AI-powered team meeting system built on LangGraph. Autonomous AI agents with distinct roles participate in structured meetings, discuss agendas, and produce actionable outcomes — all from your terminal.

Warning

Doorae is in early development and is not yet production-ready. APIs, configuration, and meeting workflows may change without notice.

Overview

Doorae creates realistic team meetings where AI agents collaborate like real team members. Each agent has a defined role, responsibilities, and expertise. A Host facilitates, a PM tracks progress, a TechLead makes architecture decisions — and they all discuss your agenda items with context-aware responses.

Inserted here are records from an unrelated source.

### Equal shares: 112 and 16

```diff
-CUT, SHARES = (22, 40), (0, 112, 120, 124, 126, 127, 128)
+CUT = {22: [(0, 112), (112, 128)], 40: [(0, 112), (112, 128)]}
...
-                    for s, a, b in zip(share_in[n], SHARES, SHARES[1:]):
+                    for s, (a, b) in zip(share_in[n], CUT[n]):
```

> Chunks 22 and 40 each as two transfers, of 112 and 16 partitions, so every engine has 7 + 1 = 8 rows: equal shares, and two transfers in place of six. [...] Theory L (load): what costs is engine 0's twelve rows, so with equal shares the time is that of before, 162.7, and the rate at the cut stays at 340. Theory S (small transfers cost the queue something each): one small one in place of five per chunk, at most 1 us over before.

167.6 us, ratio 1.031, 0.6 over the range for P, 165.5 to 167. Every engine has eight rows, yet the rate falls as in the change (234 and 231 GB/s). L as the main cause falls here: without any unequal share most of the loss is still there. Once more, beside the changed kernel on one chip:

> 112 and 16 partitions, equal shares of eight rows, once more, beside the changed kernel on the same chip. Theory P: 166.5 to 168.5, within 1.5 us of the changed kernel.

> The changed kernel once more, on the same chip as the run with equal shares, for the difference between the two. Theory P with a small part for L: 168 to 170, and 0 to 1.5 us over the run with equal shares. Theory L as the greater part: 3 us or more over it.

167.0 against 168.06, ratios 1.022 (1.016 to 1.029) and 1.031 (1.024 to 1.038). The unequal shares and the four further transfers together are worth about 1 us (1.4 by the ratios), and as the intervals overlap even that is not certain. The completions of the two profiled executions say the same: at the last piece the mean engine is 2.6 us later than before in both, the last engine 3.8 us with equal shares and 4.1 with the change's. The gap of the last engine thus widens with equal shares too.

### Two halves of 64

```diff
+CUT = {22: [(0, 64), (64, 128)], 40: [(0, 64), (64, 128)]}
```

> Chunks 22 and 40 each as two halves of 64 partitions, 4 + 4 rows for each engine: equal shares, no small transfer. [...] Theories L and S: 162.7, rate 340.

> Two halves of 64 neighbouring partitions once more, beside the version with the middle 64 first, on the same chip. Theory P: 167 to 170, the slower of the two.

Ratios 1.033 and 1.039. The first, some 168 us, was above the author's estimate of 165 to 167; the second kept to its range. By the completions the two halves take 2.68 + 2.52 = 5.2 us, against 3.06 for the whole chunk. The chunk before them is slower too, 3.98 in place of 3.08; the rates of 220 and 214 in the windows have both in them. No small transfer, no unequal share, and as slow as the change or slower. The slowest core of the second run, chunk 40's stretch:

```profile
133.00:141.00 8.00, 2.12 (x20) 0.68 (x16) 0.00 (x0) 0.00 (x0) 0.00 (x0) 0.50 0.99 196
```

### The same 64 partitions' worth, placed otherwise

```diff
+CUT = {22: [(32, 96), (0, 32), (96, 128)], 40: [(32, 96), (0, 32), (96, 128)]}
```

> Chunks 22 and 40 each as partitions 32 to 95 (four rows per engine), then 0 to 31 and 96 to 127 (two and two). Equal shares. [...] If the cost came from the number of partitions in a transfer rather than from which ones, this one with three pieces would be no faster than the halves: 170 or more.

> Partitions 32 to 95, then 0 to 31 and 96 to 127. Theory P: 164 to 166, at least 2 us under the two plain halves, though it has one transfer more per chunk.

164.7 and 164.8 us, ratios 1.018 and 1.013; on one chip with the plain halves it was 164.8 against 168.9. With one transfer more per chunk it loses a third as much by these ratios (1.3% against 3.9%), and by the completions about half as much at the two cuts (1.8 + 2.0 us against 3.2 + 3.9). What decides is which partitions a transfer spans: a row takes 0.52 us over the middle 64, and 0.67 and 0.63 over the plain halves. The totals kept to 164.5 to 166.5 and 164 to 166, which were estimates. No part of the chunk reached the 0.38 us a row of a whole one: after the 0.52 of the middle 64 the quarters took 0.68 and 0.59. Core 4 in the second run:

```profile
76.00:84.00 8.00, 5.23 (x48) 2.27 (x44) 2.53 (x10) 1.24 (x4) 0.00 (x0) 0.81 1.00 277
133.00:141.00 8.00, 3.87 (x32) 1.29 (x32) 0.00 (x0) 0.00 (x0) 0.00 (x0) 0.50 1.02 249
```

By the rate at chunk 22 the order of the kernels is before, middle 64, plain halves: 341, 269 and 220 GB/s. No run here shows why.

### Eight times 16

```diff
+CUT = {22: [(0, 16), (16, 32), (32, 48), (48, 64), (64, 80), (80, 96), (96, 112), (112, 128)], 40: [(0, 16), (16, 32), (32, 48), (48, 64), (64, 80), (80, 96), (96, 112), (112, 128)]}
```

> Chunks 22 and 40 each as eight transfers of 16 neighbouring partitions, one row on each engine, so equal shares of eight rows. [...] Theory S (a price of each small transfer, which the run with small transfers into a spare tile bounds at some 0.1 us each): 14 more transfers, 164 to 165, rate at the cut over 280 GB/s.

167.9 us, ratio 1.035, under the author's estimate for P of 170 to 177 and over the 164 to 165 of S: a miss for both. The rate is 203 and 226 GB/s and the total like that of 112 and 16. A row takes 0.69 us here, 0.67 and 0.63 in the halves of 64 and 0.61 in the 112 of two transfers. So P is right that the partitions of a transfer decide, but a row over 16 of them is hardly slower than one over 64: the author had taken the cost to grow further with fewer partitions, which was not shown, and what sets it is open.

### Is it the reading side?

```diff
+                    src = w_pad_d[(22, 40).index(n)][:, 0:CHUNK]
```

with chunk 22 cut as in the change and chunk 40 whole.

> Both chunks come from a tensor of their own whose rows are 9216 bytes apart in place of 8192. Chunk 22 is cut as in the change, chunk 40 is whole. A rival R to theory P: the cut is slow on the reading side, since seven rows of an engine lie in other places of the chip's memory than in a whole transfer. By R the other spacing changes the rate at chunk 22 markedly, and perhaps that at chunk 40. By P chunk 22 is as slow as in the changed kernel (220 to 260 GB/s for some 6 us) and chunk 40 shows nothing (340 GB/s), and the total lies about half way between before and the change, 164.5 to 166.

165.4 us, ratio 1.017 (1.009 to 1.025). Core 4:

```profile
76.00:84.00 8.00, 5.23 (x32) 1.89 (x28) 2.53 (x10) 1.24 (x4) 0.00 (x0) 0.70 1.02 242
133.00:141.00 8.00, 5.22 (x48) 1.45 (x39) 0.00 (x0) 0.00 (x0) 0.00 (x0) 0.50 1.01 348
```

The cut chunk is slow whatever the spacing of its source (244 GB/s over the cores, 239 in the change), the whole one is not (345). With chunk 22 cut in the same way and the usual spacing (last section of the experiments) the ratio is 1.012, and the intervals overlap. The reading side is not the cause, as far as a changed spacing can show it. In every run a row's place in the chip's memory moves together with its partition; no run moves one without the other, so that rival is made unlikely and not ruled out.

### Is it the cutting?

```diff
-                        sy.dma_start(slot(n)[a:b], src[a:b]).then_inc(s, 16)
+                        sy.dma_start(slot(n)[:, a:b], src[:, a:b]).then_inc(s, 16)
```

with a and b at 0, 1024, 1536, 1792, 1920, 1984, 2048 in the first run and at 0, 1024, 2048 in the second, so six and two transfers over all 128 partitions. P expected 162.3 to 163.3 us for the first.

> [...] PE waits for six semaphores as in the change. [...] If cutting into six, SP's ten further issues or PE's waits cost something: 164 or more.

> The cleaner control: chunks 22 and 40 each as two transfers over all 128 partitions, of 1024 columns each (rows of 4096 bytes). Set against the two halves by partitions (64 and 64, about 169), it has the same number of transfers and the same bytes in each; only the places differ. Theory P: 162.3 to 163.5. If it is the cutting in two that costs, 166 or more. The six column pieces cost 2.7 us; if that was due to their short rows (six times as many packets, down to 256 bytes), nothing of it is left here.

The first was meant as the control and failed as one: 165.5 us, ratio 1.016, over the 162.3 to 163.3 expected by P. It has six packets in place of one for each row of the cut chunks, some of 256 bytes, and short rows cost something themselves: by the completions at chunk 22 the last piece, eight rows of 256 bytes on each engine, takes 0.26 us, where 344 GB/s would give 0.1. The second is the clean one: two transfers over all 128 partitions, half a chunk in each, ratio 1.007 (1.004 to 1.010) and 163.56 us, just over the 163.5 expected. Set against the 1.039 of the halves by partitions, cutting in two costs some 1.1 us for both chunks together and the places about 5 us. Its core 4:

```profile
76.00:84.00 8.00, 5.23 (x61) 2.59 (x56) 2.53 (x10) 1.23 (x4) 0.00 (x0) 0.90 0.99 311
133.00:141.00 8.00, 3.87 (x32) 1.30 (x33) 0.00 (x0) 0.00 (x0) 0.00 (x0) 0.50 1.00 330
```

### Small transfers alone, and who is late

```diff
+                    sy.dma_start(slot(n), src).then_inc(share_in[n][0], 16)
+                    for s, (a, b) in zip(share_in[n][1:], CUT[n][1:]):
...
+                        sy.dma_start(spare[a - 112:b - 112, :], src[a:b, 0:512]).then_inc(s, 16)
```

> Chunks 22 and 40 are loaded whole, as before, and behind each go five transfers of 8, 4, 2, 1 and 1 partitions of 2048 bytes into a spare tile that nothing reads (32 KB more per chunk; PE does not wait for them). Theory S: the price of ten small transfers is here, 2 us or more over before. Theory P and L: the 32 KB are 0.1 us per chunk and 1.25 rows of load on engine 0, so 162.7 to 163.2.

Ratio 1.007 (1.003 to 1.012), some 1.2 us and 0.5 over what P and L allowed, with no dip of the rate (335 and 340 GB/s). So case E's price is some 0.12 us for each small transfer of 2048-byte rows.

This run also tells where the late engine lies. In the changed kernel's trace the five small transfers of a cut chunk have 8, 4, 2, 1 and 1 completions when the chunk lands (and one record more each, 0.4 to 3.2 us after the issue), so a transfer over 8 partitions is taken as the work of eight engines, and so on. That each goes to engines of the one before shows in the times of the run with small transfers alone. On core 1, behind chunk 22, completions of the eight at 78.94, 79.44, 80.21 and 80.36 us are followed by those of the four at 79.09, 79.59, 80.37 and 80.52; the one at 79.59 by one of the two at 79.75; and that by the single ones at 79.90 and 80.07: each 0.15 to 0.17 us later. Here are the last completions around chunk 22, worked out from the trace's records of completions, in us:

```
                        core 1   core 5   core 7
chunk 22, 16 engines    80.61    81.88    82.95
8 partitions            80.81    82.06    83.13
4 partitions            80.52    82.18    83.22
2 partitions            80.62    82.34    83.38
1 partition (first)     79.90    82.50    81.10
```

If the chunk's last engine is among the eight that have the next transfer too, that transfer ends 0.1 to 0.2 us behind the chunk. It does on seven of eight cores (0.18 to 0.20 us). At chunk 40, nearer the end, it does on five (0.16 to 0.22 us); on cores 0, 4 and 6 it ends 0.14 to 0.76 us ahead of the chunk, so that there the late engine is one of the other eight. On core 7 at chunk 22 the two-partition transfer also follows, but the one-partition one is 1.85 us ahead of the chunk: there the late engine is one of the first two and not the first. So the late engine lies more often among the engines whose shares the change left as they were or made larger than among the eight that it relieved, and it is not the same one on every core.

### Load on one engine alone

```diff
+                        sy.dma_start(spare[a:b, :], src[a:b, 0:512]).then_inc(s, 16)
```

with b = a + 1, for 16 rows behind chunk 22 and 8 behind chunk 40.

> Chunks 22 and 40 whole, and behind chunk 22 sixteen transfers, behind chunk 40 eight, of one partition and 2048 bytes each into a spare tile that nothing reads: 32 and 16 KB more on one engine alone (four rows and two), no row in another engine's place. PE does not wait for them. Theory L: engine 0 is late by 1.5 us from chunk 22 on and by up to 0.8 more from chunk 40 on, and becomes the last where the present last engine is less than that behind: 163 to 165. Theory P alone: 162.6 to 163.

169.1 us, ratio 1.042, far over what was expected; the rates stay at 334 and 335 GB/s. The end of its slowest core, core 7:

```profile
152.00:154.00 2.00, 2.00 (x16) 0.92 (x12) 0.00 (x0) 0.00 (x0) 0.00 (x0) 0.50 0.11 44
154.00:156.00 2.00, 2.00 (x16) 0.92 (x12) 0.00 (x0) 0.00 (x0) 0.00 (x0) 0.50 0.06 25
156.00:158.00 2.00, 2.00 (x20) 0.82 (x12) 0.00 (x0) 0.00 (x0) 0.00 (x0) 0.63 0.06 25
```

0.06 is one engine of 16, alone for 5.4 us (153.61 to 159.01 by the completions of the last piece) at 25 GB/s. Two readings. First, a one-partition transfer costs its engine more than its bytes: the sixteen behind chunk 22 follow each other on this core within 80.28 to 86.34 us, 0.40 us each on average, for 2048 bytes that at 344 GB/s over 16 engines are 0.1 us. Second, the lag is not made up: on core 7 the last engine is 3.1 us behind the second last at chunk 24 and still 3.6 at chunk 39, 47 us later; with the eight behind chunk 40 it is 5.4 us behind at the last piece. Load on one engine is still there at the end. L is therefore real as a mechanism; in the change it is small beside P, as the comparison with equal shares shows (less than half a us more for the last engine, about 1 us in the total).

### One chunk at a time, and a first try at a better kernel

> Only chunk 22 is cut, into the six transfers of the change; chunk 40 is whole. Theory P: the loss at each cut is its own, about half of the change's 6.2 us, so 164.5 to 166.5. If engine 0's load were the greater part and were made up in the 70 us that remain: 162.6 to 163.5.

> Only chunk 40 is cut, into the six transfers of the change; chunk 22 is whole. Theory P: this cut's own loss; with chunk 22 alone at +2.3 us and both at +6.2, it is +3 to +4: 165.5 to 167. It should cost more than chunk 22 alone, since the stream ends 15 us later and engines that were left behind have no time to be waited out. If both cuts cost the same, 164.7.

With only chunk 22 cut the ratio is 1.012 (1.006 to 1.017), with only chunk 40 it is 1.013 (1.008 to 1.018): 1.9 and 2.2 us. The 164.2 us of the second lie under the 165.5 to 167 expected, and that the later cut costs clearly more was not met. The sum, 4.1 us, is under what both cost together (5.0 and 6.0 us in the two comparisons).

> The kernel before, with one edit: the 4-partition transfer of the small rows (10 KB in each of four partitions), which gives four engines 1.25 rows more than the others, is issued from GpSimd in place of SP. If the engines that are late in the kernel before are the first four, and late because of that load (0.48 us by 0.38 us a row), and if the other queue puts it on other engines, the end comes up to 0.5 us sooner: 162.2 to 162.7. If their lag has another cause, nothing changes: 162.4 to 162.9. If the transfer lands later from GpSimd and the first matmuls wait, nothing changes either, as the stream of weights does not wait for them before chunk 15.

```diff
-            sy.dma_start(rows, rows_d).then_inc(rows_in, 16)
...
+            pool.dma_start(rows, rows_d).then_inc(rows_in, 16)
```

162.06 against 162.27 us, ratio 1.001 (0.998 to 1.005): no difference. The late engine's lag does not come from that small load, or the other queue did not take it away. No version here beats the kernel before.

$ doorae --message "Start the sprint meeting"
┌──────────────── 📋 Agenda Status ────────────────┐
│  🔄 1. Project Roadmap Discussion (Host) [2:15] ← │
│  ⏳ 2. Sprint Review (PM)                         │
│  ⏳ 3. Sprint Planning (TechLead)                  │
└───────────────────────────────────────────────────┘

[Host]
Hello everyone, let's begin today's sprint meeting. The first agenda item is...

[PM]
Let me share the current project status. Based on the GitHub issues...
image

Features

  • Autonomous agents — Each agent has a role, responsibilities, and expertise that shape their responses
  • Agenda-driven workflow — Structured meeting flow with automatic agenda progression
  • Hierarchical delegation — Supervisors (e.g., TechLead) can delegate to sub-agents (Backend, Frontend)
  • MCP tool integration — Agents access external tools like GitHub for real data
  • Per-agent LLM config — Different models/providers per agent with ${ENV_VAR} support
  • Two-brain LLM strategy — Main LLM for conversation, Task LLM for extraction and analysis
  • TUI & CLI modes — Rich terminal UI with live progress, or classic streaming output
  • Human participation — Join the meeting as a real participant alongside AI agents

Prerequisites

  • Python 3.10+
  • uv (recommended) or pip
  • An OpenAI-compatible API key (OpenAI, OpenRouter, Azure OpenAI, etc.)

Getting Started

1. Install

git clone https://github.com/doorae-lab/doorae.git
cd doorae
uv sync

Optional global install:

uv tool install .

If doorae is not available in PowerShell after uv tool install ., run uv tool update-shell once and restart the terminal.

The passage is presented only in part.